Outro exemplo citado por Lucas Dezerto é o filósofo Ben Levinstein, que deixou uma posição acadêmica nos Estados Unidos para atuar em pesquisas sobre crenças, verdade e comportamento de modelos de linguagem.

O debate sobre consciência artificial

Outra frente de pesquisa começa a ganhar espaço nos grandes laboratórios.

À medida que os sistemas se tornam mais sofisticados, pesquisadores passaram a discutir se, futuramente, determinadas inteligências artificiais poderiam apresentar algum tipo de experiência subjetiva ou consciência funcional.

Na Anthropic, foi criada uma equipe dedicada exclusivamente ao chamado “bem-estar dos modelos”, responsável por investigar aspectos relacionados ao comportamento dos sistemas.

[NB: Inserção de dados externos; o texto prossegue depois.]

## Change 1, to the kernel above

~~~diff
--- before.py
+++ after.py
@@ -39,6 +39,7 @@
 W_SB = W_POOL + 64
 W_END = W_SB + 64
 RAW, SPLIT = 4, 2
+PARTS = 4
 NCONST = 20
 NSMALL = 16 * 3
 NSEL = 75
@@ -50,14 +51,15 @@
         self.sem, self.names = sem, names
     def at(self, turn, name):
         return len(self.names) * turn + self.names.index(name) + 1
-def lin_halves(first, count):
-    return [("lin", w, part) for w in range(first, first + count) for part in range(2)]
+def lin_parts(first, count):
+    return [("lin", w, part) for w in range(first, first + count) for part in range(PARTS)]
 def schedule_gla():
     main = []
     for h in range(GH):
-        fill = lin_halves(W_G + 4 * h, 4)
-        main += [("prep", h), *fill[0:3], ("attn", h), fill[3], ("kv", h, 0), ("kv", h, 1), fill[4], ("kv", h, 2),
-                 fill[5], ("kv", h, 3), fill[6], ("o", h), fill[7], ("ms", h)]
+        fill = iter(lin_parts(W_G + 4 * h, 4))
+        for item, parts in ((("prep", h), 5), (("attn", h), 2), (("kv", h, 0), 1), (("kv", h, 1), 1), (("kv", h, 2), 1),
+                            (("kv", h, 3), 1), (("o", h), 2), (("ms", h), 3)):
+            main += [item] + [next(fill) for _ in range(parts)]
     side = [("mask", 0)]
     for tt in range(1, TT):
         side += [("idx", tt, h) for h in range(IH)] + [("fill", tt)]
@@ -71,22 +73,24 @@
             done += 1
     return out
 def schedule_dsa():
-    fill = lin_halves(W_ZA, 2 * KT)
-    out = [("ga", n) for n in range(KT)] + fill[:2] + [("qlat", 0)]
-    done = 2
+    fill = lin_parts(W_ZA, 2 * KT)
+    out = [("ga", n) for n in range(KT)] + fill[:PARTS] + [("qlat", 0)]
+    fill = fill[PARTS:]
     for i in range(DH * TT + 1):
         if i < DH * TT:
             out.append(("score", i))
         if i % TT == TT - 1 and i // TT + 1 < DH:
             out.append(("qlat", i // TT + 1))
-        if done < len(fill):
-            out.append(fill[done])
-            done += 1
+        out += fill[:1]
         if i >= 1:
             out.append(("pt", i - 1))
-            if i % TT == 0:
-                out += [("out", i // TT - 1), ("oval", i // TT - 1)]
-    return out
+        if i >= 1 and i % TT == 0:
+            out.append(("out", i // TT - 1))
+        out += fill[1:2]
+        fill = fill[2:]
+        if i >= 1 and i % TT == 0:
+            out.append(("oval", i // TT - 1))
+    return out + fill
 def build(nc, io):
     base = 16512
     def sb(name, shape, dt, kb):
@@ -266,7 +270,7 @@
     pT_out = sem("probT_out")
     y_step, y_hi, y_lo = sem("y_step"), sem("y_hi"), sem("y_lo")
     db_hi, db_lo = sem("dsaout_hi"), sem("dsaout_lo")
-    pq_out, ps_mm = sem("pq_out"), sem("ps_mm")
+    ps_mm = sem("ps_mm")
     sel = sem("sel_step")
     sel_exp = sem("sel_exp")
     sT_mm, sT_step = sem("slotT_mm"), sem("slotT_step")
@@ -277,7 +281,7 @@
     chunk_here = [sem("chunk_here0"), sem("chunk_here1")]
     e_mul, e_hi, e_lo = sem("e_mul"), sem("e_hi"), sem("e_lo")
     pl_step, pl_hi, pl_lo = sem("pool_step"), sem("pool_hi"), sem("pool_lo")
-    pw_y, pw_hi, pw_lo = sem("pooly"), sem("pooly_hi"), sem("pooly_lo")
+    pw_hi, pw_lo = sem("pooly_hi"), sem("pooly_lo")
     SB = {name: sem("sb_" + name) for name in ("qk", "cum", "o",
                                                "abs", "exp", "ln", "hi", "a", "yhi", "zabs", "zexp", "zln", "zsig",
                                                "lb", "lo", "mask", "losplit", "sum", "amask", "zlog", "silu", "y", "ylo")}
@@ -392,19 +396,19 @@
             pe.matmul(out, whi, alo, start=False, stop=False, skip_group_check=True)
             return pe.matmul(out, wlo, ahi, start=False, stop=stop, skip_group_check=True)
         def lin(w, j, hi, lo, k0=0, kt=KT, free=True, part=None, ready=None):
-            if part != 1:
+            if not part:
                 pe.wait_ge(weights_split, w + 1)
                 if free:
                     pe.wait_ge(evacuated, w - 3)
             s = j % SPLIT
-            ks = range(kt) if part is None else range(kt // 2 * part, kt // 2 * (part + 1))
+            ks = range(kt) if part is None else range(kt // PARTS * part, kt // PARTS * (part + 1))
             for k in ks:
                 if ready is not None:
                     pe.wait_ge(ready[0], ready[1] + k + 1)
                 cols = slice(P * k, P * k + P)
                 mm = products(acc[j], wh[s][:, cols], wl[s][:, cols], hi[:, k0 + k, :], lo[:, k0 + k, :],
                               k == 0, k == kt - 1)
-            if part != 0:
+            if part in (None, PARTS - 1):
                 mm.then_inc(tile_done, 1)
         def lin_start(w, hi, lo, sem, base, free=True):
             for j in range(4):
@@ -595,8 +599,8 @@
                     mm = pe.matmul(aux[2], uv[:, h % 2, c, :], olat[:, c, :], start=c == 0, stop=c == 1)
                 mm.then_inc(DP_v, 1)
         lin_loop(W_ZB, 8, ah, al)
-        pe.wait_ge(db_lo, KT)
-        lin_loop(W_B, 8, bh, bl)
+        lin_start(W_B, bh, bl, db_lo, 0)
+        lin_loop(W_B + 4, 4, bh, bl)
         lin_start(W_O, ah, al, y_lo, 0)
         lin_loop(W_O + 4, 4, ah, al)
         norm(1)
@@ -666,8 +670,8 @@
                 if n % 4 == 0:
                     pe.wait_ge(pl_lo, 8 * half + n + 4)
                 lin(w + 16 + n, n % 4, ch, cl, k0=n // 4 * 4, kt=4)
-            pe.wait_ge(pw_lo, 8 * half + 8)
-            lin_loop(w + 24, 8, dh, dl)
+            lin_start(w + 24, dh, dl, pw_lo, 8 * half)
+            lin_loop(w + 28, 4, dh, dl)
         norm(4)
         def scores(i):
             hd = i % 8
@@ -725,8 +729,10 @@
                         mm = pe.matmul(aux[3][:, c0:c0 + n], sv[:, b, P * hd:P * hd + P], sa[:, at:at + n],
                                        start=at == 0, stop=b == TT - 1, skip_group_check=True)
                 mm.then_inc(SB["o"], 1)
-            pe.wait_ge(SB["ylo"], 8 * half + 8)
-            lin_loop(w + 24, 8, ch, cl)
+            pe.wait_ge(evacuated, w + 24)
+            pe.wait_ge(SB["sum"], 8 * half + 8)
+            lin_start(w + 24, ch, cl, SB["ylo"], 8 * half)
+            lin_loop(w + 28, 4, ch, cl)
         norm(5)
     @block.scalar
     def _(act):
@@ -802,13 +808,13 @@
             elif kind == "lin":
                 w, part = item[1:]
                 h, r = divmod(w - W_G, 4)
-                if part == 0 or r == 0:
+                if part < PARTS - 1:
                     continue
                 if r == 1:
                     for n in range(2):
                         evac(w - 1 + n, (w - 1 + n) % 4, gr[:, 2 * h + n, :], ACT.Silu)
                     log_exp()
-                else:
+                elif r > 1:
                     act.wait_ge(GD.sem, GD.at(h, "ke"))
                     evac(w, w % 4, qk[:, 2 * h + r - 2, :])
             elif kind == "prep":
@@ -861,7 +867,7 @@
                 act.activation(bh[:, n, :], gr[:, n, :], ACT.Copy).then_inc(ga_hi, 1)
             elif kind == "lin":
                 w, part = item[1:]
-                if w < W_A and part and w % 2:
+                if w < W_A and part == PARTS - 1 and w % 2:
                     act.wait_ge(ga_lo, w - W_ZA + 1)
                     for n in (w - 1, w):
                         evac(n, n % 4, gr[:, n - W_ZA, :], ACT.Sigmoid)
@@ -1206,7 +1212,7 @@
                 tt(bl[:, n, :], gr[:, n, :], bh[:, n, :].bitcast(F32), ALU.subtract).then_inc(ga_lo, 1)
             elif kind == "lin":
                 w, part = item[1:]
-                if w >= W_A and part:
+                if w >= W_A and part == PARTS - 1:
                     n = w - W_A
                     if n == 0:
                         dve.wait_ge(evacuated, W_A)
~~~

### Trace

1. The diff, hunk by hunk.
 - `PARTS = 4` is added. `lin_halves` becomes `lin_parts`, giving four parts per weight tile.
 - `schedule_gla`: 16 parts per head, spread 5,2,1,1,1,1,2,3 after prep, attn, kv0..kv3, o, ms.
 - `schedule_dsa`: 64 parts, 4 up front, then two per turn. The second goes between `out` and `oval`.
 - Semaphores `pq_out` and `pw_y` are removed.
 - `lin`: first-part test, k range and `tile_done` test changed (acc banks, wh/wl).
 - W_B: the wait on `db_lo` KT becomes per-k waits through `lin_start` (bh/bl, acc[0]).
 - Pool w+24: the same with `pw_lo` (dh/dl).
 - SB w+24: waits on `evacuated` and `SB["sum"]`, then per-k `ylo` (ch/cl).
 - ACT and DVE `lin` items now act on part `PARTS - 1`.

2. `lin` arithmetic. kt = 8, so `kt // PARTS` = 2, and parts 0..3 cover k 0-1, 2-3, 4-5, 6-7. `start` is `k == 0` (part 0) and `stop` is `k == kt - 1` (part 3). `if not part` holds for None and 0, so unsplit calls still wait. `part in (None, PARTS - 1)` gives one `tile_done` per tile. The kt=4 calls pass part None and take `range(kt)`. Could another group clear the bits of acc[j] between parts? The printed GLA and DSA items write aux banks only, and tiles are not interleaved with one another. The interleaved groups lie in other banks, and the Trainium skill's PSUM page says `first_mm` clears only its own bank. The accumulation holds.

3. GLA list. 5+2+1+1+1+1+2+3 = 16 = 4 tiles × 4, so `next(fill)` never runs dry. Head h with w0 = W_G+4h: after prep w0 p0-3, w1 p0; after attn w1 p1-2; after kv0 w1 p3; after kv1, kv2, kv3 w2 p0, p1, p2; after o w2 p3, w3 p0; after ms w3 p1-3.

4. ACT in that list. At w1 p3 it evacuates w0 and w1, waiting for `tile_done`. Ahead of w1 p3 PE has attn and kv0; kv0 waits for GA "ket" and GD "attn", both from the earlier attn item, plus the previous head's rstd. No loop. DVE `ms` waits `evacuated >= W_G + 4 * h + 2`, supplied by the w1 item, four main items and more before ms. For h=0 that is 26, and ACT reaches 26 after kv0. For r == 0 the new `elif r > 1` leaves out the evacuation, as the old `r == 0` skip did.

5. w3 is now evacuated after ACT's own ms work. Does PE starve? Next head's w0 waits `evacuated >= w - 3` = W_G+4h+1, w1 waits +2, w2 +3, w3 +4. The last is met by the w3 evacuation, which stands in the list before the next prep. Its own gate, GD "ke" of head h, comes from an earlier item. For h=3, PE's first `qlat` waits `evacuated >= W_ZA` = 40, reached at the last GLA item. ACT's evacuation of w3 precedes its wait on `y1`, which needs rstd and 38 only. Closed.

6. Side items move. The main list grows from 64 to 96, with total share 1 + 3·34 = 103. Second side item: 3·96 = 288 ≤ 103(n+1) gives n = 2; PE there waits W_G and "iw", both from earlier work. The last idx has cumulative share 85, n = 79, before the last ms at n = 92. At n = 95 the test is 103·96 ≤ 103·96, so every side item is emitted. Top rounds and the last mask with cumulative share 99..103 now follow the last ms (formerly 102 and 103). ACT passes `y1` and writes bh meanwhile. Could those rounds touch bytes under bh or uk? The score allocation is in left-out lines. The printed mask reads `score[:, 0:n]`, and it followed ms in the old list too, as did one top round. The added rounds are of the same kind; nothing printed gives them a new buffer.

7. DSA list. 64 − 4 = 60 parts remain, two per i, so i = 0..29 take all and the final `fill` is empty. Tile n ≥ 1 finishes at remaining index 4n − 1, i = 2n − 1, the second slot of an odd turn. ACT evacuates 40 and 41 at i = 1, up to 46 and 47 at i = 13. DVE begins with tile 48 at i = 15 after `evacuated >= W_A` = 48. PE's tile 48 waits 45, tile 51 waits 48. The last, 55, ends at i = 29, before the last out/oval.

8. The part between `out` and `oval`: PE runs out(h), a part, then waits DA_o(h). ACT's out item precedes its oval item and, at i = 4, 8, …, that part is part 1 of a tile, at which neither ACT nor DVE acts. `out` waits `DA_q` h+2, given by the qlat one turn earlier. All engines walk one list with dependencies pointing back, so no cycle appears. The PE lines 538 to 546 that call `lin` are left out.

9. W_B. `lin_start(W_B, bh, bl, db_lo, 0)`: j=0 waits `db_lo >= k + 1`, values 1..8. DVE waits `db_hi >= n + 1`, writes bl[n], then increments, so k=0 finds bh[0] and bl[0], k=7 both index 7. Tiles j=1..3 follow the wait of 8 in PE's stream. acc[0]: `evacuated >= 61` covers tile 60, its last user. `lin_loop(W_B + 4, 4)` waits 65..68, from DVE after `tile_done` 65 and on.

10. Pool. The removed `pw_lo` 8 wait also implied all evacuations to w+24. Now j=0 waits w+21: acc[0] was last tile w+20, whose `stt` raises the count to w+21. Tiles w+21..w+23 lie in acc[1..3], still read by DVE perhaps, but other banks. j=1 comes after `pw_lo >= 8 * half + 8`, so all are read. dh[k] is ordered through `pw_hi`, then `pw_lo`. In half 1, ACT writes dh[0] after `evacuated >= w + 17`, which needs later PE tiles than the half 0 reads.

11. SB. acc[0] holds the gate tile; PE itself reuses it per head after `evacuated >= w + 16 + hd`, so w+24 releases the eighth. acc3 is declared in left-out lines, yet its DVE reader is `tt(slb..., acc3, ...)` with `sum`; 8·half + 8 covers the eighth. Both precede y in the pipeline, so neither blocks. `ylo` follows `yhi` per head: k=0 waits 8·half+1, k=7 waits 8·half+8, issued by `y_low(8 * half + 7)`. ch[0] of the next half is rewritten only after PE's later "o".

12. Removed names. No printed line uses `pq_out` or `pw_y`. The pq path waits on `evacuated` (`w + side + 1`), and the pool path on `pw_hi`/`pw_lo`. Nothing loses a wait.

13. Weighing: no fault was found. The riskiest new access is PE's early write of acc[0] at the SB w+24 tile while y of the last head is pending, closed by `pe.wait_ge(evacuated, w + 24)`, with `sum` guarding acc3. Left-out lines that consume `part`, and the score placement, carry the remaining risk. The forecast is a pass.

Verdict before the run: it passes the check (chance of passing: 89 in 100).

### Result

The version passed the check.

Já a Google DeepMind incorporou pesquisadores como o filósofo Henry Shevlin para estudar temas ligados à consciência artificial e à preparação institucional para o avanço da Inteligência Artificial Geral (AGI).

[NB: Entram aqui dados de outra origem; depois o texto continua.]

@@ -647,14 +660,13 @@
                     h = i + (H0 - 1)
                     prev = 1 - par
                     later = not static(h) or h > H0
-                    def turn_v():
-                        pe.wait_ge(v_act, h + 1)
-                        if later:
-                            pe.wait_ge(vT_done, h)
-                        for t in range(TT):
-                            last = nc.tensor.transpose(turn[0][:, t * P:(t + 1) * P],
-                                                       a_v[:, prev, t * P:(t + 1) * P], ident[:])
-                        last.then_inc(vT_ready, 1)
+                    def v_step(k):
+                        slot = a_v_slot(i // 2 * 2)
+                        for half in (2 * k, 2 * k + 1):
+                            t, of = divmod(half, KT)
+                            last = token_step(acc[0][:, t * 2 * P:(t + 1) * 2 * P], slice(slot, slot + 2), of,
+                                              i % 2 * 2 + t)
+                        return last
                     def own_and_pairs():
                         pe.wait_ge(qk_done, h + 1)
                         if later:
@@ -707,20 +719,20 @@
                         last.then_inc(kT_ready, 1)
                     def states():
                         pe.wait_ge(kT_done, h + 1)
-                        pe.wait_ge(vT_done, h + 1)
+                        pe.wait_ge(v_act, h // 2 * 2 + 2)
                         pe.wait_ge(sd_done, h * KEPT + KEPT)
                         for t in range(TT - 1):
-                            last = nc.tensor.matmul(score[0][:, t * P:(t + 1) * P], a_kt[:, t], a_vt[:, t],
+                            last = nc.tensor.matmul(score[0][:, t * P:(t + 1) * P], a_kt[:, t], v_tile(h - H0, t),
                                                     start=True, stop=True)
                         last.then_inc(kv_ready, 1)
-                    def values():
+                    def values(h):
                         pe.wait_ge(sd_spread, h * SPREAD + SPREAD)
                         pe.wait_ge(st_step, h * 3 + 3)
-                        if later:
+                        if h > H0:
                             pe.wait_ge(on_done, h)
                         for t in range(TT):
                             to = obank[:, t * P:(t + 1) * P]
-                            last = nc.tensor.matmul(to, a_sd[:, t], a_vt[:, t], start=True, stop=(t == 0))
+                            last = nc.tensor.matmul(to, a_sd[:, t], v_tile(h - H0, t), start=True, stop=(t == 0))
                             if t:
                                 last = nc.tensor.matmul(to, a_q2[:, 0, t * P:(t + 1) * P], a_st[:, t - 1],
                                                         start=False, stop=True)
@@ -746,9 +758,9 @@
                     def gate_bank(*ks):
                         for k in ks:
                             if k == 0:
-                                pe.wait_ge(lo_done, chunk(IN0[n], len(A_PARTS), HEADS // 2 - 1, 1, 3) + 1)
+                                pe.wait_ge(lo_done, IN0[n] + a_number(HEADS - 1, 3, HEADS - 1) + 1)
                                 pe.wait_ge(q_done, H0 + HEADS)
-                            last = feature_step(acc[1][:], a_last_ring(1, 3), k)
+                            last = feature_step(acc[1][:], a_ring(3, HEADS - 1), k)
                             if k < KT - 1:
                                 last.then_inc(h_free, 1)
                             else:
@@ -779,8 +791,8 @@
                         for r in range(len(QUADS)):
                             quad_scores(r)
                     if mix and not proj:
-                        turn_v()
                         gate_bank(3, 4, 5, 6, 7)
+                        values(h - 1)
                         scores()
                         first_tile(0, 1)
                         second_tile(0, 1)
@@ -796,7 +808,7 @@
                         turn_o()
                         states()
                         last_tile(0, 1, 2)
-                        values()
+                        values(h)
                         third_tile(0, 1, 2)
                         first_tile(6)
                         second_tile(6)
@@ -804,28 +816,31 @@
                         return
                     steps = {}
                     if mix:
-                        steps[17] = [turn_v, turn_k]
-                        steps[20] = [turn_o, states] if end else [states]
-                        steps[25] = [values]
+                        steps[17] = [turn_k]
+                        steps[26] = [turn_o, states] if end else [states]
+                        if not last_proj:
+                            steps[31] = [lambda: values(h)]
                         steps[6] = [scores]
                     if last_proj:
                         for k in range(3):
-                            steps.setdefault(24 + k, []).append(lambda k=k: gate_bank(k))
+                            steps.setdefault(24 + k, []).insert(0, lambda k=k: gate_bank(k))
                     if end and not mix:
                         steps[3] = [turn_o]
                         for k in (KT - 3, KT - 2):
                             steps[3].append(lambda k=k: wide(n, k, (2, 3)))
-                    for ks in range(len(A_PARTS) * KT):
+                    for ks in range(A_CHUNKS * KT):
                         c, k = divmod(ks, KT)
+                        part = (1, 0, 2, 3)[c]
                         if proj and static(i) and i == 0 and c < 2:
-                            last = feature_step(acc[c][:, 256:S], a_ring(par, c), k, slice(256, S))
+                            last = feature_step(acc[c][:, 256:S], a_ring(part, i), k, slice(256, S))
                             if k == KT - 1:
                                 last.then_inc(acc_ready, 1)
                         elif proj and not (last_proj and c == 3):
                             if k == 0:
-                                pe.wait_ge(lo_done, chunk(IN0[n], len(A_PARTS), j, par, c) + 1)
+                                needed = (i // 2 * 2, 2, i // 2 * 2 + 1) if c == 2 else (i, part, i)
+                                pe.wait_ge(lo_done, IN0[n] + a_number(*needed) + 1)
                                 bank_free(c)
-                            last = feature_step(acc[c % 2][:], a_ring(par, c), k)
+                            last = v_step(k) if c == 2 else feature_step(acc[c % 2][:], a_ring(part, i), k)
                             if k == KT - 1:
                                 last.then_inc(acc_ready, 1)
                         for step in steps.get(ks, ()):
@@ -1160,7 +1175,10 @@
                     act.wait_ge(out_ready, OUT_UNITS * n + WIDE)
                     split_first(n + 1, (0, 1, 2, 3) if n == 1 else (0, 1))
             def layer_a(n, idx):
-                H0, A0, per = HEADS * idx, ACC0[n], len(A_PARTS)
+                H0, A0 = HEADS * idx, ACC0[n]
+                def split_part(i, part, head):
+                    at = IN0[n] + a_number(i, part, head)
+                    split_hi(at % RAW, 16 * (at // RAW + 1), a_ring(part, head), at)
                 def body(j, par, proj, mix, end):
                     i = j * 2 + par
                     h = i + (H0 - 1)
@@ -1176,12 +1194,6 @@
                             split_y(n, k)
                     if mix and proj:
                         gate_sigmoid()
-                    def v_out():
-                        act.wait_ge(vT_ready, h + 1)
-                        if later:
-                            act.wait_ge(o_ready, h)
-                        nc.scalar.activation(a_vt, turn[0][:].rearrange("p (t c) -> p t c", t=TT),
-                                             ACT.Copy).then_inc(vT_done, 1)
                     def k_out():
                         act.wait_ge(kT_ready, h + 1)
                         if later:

Segundo Lucas, isso não significa afirmar que as máquinas sejam conscientes.

“O ponto central não é dizer que a IA sente. A discussão é reconhecer que definir quando uma entidade merece consideração moral não é uma pergunta que possa ser respondida apenas por algoritmos.”

O risco do “ethics washing”

Apesar do crescimento desse movimento, parte da comunidade acadêmica mantém uma postura cautelosa.

Especialistas alertam para o risco do chamado ethics washing, prática na qual empresas utilizariam profissionais da Filosofia apenas para conferir aparência de responsabilidade ética a projetos essencialmente comerciais.

Para Lucas Dezerto, esse debate é legítimo e reforça justamente a necessidade de participação crítica desses profissionais.

“A presença de filósofos não elimina automaticamente os riscos da inteligência artificial. Mas amplia a capacidade de questionar decisões que vão muito além do desenvolvimento técnico.”

A inteligência artificial exige novas competências

Na avaliação do especialista, a evolução da inteligência artificial demonstra que o futuro da tecnologia dependerá cada vez mais da colaboração entre diferentes áreas do conhecimento.

Se durante décadas a Filosofia parecia distante do mercado de tecnologia, hoje ela passa a contribuir diretamente para questões relacionadas à ética, responsabilidade, comportamento e tomada de decisão por sistemas inteligentes.

Segundo Lucas Dezerto, esse movimento evidencia uma mudança importante no perfil das equipes responsáveis pelo desenvolvimento da IA.

“A engenharia continua sendo indispensável. Mas, quando a tecnologia começa a tomar decisões que impactam pessoas, compreender conceitos como ética, consciência, responsabilidade e valores humanos deixa de ser um diferencial e passa a ser uma necessidade.”

Nesse contexto, a presença crescente de filósofos em empresas como Anthropic, Google DeepMind, OpenAI e Meta sinaliza que o avanço da inteligência artificial não depende apenas de mais poder computacional, mas também da capacidade de responder perguntas que, há séculos, pertencem ao campo da Filosofia.